If financial reform legislation approved by the House Banking Committee becomes law, 1,084 federal thrifts would have to give up their charters within two years.
The bill would make converting to a national bank charter easy for thrifts and promises to protect their unique powers. However, converted thrifts would still be required to fund home loans and may be forced to forfeit their protected powers in a sale.
Although the legislation would permit national banks to do anything federal thrifts may do today, it's still unclear exactly what that would mean. For example, would thrifts be able to continue nationwide lending programs under the Office of Thrift Supervision's right to preempt state laws? And would that plum be handed to national banks?
The assessment of the legislation's impact began in earnest Wednesday as the House banking panel released the final draft of its bill. Next, House GOP leaders will set a time limit on the Commerce Committee's consideration. The latter panel is not expected to alter the provisions governing thrift charter conversions.
Supportive lawmakers insist the legislation does no harm.
"There's no reason for thrifts to complain," said Rep.

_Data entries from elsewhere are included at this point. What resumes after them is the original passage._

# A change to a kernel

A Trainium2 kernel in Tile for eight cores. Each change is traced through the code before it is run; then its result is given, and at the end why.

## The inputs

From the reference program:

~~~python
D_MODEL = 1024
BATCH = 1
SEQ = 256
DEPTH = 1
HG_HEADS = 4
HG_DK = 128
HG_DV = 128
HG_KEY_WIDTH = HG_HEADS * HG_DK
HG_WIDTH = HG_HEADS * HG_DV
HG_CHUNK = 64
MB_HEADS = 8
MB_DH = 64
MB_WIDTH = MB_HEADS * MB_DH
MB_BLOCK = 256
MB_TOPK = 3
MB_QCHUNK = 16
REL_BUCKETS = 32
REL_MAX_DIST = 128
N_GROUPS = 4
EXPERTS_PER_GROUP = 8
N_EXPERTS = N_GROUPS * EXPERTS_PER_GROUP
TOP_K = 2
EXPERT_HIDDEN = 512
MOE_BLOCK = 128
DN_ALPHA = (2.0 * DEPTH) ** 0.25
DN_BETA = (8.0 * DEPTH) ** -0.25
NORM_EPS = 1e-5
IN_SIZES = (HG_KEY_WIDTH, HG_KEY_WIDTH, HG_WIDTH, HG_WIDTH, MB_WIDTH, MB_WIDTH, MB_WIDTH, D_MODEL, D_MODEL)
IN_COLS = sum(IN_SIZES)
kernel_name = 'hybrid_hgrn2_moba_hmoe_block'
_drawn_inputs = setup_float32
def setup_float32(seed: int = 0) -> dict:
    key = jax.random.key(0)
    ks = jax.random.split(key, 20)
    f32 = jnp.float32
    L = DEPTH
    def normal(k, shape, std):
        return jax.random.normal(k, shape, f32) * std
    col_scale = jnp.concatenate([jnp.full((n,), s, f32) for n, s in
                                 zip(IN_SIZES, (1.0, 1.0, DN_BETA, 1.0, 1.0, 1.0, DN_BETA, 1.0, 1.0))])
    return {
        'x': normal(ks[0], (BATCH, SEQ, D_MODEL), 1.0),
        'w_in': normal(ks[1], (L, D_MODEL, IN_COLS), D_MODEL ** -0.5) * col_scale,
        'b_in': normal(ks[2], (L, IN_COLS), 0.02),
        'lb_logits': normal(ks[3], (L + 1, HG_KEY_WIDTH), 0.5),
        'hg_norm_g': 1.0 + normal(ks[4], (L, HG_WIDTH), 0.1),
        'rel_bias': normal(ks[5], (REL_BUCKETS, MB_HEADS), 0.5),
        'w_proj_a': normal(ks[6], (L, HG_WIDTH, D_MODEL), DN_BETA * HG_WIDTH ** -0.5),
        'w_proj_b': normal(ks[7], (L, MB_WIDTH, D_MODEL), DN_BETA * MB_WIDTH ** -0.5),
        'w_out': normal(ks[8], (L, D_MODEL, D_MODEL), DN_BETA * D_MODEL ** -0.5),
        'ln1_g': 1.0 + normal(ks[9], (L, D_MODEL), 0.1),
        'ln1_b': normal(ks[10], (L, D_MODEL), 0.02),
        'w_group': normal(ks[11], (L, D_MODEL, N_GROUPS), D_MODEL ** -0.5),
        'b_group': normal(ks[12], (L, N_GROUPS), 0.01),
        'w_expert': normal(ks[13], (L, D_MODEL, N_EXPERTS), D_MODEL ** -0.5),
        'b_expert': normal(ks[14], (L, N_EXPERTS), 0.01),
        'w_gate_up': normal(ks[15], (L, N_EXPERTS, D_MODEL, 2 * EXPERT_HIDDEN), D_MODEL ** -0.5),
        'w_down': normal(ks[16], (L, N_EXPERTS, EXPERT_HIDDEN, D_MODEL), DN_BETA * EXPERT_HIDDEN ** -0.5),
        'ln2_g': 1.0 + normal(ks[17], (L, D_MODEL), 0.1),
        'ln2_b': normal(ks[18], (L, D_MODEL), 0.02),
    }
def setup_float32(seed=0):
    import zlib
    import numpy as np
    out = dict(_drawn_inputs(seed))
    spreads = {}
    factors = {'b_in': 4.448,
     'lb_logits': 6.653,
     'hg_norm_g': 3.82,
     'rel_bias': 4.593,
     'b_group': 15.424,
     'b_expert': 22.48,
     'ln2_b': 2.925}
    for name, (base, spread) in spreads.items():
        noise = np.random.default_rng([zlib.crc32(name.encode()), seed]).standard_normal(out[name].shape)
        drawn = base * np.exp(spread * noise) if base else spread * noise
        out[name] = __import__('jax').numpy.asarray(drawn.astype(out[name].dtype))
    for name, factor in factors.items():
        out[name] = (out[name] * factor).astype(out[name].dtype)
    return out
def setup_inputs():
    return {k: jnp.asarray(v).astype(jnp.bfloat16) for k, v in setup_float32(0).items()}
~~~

Bill McCollum, R- Fla., who sponsored the charter conversion plan in the sweeping financial reform bill approved June 20 by the House Banking Committee. "We've done a lot to give them protection."
But thrift leaders are complaining.
"Most of the changes would cause an immediate writedown of an institution's capital value," said Robert R. Davis, director of government relations for America's Community Bankers.
Under the banking panel's bill, federal thrifts would be allowed to convert to national or state bank charters or to state-chartered thrifts.
The bulk of federal thrifts are expected to become national banks, and lawmakers have tried to make the switch easy.
For starters, thrifts would not be required to file applications with regulators or pay conversion fees. On the law's two-year anniversary, thrift executives would simply wake up with a new supervisor: the Office of the Comptroller of Currency.
To become a state institution, a thrift would have to follow conversion rules in the state where it is headquartered. The banking panel agreed to let institutions that convert to a state charter keep the word "federal" in their name, however.
Thrifts that want to convert to national banks before the two-year deadline could take advantage of an accelerated approval process. Under that option, a federal thrift would file a conversion notice with the Comptroller's Office stating when the switch would occur. No decision has been made on how much, if anything, an early conversion would cost.
Thrift holding companies would not need Federal Reserve Board approval to convert to bank holding companies when subsidiaries convert.
For three years after the bill's enactment, OTS holding company rules would apply even if the thrift subsidiary converted to a bank charter. That gives thrift owners some breathing room before the Fed's stricter supervision kicks in, said Brian P. Smith, ACB's director of policy and economic research. "The OTS really doesn't attempt to regulate holding companies."
(Two years after enactment, the OTS would be folded into the Comptroller's Office.)
Lawmakers agreed to "grandfather" existing thrift activities, which means thrifts may retain businesses not allowed under the national bank charter.
In addition, thrifts could continue to be affiliated with their commercial parents. Thrifts could keep branches and insurance sales offices that otherwise would be restricted by state laws.
However, the legislation would curb thrifts' ability to branch nationwide. For example, some states prevent banks from serving only a few big markets by requiring them to branch into adjoining counties when they expand. Such laws would apply to thrifts that convert.
Also, state laws requiring institutions to enter by acquisition, rather than starting from scratch, would for the first time apply to converted thrifts.
Though the banking panel voted to eliminate the thrift charter, lawmakers want these institutions to retain their focus on residential lending.
To qualify for grandfathered powers, converted institutions would still have to keep at least 60% of their loans in mortgages, credit cards, and student loans. Consumer loans would be capped at 35% of assets, while commercial loans would be limited to 20% of assets.
Converted thrifts would be forced to divest protected businesses if they grew by merger, unless the resulting institution continues to meet these lending criteria.
Converted institutions also would lose their special powers when sold to any buyer other than another grandfathered institution.